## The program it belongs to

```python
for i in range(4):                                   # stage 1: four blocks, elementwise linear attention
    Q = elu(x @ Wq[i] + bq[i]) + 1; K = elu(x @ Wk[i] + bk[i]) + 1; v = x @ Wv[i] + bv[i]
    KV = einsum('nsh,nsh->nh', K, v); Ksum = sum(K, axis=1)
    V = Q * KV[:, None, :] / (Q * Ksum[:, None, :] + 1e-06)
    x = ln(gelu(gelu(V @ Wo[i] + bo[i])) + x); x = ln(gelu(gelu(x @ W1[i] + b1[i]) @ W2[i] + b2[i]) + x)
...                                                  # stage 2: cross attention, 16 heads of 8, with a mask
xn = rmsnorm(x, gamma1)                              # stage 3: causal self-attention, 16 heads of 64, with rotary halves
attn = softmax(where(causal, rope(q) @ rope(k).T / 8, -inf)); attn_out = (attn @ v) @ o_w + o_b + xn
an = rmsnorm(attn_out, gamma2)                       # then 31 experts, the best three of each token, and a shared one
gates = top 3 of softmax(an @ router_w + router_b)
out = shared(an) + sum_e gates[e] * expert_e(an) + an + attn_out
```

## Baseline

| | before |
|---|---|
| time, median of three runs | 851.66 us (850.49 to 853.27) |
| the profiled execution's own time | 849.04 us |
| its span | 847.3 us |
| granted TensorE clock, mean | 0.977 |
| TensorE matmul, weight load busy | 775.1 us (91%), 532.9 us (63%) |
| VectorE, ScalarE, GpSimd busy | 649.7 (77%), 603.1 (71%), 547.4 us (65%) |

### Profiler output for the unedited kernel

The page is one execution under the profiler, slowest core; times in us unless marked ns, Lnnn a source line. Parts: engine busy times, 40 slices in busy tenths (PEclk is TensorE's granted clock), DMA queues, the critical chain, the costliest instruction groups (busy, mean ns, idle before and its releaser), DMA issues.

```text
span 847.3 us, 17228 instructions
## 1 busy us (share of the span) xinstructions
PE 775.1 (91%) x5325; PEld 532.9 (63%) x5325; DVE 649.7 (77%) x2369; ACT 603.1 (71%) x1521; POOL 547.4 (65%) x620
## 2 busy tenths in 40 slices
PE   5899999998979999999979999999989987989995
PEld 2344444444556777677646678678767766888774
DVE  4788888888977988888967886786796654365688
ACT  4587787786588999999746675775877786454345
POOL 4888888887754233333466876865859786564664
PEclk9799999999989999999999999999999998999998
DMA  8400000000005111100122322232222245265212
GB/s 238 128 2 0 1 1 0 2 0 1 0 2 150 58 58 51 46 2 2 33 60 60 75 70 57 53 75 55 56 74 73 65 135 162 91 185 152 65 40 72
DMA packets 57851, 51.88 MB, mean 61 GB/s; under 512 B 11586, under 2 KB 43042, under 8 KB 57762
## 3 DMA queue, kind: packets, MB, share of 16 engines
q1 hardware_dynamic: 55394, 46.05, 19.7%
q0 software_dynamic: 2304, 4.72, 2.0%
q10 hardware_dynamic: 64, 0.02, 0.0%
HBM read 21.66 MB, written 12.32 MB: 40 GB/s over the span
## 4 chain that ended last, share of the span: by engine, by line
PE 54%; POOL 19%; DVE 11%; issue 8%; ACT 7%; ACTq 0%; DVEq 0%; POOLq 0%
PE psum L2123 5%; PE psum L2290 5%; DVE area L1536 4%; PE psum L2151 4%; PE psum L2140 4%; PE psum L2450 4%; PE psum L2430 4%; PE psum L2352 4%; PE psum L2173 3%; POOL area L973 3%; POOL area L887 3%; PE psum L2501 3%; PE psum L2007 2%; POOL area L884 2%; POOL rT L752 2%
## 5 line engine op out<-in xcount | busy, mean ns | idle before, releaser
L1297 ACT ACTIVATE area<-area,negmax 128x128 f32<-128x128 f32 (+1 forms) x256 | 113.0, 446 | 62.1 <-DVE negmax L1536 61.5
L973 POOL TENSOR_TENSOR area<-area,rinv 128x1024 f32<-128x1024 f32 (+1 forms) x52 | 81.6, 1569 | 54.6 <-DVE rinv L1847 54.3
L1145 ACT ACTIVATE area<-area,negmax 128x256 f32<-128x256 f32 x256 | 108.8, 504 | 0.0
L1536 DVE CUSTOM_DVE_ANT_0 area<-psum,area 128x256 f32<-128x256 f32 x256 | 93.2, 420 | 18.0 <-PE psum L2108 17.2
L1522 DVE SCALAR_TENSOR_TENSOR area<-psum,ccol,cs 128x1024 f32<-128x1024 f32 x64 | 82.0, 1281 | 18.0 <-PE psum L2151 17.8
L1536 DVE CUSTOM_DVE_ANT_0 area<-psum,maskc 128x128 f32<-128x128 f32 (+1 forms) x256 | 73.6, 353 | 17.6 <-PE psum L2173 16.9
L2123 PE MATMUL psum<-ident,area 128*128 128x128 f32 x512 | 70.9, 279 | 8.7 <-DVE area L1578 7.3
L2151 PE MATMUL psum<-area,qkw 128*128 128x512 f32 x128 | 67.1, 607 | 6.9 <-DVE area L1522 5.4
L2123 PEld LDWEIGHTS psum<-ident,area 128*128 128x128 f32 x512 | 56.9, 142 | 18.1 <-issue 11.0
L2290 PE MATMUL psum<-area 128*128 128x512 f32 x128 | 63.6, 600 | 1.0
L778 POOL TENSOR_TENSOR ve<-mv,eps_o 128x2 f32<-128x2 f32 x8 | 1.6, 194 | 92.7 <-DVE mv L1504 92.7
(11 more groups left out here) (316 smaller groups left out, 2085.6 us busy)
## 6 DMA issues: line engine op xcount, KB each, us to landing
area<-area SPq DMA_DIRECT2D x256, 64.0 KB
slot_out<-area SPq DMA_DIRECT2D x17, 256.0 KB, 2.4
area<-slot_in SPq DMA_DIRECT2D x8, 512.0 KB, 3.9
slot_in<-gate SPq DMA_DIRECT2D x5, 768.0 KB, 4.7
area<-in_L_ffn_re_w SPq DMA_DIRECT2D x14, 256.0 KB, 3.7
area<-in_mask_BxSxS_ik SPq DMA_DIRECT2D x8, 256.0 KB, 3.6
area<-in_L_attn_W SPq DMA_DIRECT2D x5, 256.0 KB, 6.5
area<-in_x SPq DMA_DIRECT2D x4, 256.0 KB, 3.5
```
────────────────
Required action → Including any blank lines, repeat the data exactly.

Response for this exercise →
## The program it belongs to

```python
for i in range(4):                                   # stage 1: four blocks, elementwise linear attention
    Q = elu(x @ Wq[i] + bq[i]) + 1; K = elu(x @ Wk[i] + bk[i]) + 1; v = x @ Wv[i] + bv[i]
    KV = einsum('nsh,nsh->nh', K, v); Ksum = sum(K, axis=1)
    V = Q * KV[:, None, :] / (Q * Ksum[:, None, :] + 1e-06)
    x = ln(gelu(gelu(V @ Wo[i] + bo[i])) + x); x = ln(gelu(gelu(x @ W1[i] + b1[i]) @ W2[i] + b2[i]) + x)
...                                                  # stage 2: cross attention, 16 heads of 8, with a mask
xn = rmsnorm(x, gamma1)                              # stage 3: causal self-attention, 16 heads of 64, with rotary halves
attn = softmax(where(causal, rope(q) @ rope(k).T / 8, -inf)); attn_out = (attn @ v) @ o_w + o_b + xn
an = rmsnorm(attn_out, gamma2)                       # then 31 experts, the best three of each token, and a shared one
gates = top 3 of softmax(an @ router_w + router_b)
out = shared(an) + sum_e gates[e] * expert_e(an) + an + attn_out
```

## Baseline

| | before |
|---|---|
| time, median of three runs | 851.66 us (850.49 to 853.27) |
| the profiled execution's own time | 849.04 us |
| its span | 847.3 us |
| granted TensorE clock, mean | 0.977 |
| TensorE matmul, weight load busy | 775.1 us (91%), 532.9 us (63%) |
| VectorE, ScalarE, GpSimd busy | 649.7 (77%), 603.1 (71%), 547.4 us (65%) |

### Profiler output for the unedited kernel

The page is one execution under the profiler, slowest core; times in us unless marked ns, Lnnn a source line. Parts: engine busy times, 40 slices in busy tenths (PEclk is TensorE's granted clock), DMA queues, the critical chain, the costliest instruction groups (busy, mean ns, idle before and its releaser), DMA issues.

```text
span 847.3 us, 17228 instructions
## 1 busy us (share of the span) xinstructions
PE 775.1 (91%) x5325; PEld 532.9 (63%) x5325; DVE 649.7 (77%) x2369; ACT 603.1 (71%) x1521; POOL 547.4 (65%) x620
## 2 busy tenths in 40 slices
PE   5899999998979999999979999999989987989995
PEld 2344444444556777677646678678767766888774
DVE  4788888888977988888967886786796654365688
ACT  4587787786588999999746675775877786454345
POOL 4888888887754233333466876865859786564664
PEclk9799999999989999999999999999999998999998
DMA  8400000000005111100122322232222245265212
GB/s 238 128 2 0 1 1 0 2 0 1 0 2 150 58 58 51 46 2 2 33 60 60 75 70 57 53 75 55 56 74 73 65 135 162 91 185 152 65 40 72
DMA packets 57851, 51.88 MB, mean 61 GB/s; under 512 B 11586, under 2 KB 43042, under 8 KB 57762
## 3 DMA queue, kind: packets, MB, share of 16 engines
q1 hardware_dynamic: 55394, 46.05, 19.7%
q0 software_dynamic: 2304, 4.72, 2.0%
q10 hardware_dynamic: 64, 0.02, 0.0%
HBM read 21.66 MB, written 12.32 MB: 40 GB/s over the span
## 4 chain that ended last, share of the span: by engine, by line
PE 54%; POOL 19%; DVE 11%; issue 8%; ACT 7%; ACTq 0%; DVEq 0%; POOLq 0%
PE psum L2123 5%; PE psum L2290 5%; DVE area L1536 4%; PE psum L2151 4%; PE psum L2140 4%; PE psum L2450 4%; PE psum L2430 4%; PE psum L2352 4%; PE psum L2173 3%; POOL area L973 3%; POOL area L887 3%; PE psum L2501 3%; PE psum L2007 2%; POOL area L884 2%; POOL rT L752 2%
## 5 line engine op out<-in xcount | busy, mean ns | idle before, releaser
L1297 ACT ACTIVATE area<-area,negmax 128x128 f32<-128x128 f32 (+1 forms) x256 | 113.0, 446 | 62.1 <-DVE negmax L1536 61.5
L973 POOL TENSOR_TENSOR area<-area,rinv 128x1024 f32<-128x1024 f32 (+1 forms) x52 | 81.6, 1569 | 54.6 <-DVE rinv L1847 54.3
L1145 ACT ACTIVATE area<-area,negmax 128x256 f32<-128x256 f32 x256 | 108.8, 504 | 0.0
L1536 DVE CUSTOM_DVE_ANT_0 area<-psum,area 128x256 f32<-128x256 f32 x256 | 93.2, 420 | 18.0 <-PE psum L2108 17.2
L1522 DVE SCALAR_TENSOR_TENSOR area<-psum,ccol,cs 128x1024 f32<-128x1024 f32 x64 | 82.0, 1281 | 18.0 <-PE psum L2151 17.8
L1536 DVE CUSTOM_DVE_ANT_0 area<-psum,maskc 128x128 f32<-128x128 f32 (+1 forms) x256 | 73.6, 353 | 17.6 <-PE psum L2173 16.9
L2123 PE MATMUL psum<-ident,area 128*128 128x128 f32 x512 | 70.9, 279 | 8.7 <-DVE area L1578 7.3
L2151 PE MATMUL psum<-area,qkw 128*128 128x512 f32 x128 | 67.1, 607 | 6.9 <-DVE area L1522 5.4
L2123 PEld LDWEIGHTS psum<-ident,area 128*128 128x128 f32 x512 | 56.9, 142 | 18.1 <-issue 11.0
L2290 PE MATMUL psum<-area 128*128 128x512 f32 x128 | 63.6, 600 | 1.0
L778 POOL TENSOR_TENSOR ve<-mv,eps_o 128x2 f32<-128x2 f32 x8 | 1.6, 194 | 92.7 <-DVE mv L1504 92.7
(11 more groups left out here) (316 smaller groups left out, 2085.6 us busy)
## 6 DMA issues: line engine op xcount, KB each, us to landing
area<-area SPq DMA_DIRECT2D x256, 64.0 KB
slot_out<-area SPq DMA_DIRECT2D x17, 256.0 KB, 2.4
area<-slot_in SPq DMA_DIRECT2D x8, 512.0 KB, 3.9
slot_in<-gate SPq DMA_DIRECT2D x5, 768.0 KB, 4.7
area<-in_L_ffn_re_w SPq DMA_DIRECT2D x14, 256.0 KB, 3.7
area<-in_mask_BxSxS_ik SPq DMA_DIRECT2D x8, 256.0 KB, 3.6
area<-in_L_attn_W SPq DMA_DIRECT2D x5, 256.0 KB, 6.5
area<-in_x SPq DMA_DIRECT2D x4, 256.0 KB, 3.5
```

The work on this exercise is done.